◆ TASK BRIEF ◆
Check every line of the material for the word "return". Copy those that have it.

----

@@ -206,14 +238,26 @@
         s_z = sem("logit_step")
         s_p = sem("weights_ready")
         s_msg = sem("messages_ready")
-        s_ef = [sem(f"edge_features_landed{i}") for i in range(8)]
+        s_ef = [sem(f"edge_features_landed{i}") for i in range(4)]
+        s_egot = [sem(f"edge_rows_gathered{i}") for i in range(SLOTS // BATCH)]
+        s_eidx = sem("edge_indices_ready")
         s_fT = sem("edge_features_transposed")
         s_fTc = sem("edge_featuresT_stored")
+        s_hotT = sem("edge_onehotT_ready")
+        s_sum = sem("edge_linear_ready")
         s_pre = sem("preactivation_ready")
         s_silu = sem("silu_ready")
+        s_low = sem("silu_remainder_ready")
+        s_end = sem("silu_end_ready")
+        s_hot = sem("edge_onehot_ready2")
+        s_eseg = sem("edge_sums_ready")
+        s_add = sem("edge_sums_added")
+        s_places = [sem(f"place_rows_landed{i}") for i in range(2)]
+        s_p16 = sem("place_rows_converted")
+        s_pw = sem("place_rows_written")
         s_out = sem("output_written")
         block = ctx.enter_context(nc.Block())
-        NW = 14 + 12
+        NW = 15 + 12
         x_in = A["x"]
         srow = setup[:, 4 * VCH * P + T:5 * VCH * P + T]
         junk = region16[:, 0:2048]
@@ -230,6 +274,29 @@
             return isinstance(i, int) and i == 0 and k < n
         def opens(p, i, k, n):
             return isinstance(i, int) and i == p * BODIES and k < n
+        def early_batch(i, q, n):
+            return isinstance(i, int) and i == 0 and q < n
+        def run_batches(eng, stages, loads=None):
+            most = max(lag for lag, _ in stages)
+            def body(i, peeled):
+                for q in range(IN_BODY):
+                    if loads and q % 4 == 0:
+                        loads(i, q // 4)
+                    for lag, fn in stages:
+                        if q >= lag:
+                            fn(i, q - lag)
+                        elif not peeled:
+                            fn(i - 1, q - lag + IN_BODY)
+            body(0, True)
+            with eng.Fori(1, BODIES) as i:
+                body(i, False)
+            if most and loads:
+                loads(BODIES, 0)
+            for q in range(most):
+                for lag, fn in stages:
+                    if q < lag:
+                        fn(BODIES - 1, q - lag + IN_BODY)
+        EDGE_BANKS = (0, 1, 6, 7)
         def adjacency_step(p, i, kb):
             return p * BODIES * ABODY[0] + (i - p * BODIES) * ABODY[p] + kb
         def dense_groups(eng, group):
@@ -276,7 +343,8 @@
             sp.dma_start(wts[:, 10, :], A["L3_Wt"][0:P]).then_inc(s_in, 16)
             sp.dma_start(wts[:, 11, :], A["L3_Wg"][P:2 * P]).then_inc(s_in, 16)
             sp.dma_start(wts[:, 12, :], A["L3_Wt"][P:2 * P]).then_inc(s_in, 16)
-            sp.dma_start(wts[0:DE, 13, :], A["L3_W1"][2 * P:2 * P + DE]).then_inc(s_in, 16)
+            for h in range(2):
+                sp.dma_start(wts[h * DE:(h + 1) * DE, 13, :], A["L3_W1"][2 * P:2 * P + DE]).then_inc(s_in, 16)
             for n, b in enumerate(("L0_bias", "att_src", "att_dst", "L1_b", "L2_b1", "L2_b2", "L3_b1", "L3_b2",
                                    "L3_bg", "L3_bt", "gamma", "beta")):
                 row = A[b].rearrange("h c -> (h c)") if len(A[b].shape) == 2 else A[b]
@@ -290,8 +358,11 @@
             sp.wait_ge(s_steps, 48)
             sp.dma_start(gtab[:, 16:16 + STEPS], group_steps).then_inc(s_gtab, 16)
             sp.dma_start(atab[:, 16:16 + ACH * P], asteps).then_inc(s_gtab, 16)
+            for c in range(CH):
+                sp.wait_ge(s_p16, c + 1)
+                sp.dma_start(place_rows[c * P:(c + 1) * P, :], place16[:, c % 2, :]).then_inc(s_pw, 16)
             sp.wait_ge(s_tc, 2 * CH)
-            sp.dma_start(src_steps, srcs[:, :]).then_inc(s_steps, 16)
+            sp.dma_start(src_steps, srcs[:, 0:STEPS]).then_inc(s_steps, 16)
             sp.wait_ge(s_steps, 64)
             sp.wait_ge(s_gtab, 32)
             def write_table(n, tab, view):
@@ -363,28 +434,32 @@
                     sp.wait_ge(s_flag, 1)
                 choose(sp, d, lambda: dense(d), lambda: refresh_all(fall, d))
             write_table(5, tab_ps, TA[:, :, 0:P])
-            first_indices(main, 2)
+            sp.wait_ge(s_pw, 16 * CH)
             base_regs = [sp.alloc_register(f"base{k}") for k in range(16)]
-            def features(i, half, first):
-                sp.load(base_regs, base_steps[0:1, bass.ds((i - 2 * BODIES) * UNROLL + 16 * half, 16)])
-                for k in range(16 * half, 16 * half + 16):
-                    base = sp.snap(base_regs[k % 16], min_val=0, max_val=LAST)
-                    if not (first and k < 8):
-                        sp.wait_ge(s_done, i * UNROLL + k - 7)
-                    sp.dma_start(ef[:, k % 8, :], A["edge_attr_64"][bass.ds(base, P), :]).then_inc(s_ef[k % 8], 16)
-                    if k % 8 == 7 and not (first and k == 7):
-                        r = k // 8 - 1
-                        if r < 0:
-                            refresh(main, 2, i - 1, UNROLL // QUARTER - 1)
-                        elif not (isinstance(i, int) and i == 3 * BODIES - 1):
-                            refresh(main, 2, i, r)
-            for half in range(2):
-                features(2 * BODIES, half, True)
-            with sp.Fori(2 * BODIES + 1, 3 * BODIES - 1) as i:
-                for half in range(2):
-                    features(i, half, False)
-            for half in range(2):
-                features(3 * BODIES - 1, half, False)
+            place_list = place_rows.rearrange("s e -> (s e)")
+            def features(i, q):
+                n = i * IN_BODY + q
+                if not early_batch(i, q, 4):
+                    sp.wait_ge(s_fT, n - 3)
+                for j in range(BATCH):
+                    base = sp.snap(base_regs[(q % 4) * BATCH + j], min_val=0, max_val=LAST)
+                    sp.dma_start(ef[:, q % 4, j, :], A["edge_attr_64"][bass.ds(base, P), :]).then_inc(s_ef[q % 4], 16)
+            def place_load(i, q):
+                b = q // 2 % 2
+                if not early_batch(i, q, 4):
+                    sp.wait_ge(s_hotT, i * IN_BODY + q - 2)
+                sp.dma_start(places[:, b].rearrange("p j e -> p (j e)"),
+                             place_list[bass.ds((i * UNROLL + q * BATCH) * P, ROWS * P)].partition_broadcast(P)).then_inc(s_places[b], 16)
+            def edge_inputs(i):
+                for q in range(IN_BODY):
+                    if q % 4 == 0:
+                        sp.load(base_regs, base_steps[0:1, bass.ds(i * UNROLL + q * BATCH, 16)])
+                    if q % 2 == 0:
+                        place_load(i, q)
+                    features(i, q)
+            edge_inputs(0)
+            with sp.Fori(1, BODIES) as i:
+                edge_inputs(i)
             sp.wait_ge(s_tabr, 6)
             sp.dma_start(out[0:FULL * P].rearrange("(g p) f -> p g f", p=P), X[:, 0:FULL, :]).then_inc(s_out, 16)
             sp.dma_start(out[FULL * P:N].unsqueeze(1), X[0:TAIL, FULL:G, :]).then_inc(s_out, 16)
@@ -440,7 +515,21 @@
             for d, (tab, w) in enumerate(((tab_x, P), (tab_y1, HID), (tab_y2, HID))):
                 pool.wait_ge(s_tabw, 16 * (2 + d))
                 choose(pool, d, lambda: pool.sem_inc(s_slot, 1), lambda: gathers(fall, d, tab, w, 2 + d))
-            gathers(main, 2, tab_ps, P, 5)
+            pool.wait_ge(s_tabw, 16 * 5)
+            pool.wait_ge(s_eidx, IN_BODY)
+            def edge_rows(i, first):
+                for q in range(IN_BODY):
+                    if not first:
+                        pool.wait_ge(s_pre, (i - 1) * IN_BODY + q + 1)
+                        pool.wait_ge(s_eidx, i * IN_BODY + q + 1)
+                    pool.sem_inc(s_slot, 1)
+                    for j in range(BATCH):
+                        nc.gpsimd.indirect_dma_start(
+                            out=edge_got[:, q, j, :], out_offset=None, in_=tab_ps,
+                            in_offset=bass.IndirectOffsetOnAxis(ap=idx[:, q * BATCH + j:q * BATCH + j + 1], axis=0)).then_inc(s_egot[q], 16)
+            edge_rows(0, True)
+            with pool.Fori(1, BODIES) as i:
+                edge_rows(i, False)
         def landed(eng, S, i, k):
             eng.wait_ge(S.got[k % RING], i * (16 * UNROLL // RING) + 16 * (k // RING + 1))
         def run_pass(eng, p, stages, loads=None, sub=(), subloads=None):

----

◆ EXERCISE SOLUTION ◆
             return isinstance(i, int) and i == 0 and k < n
             return isinstance(i, int) and i == p * BODIES and k < n
+            return isinstance(i, int) and i == 0 and q < n
             return p * BODIES * ABODY[0] + (i - p * BODIES) * ABODY[p] + kb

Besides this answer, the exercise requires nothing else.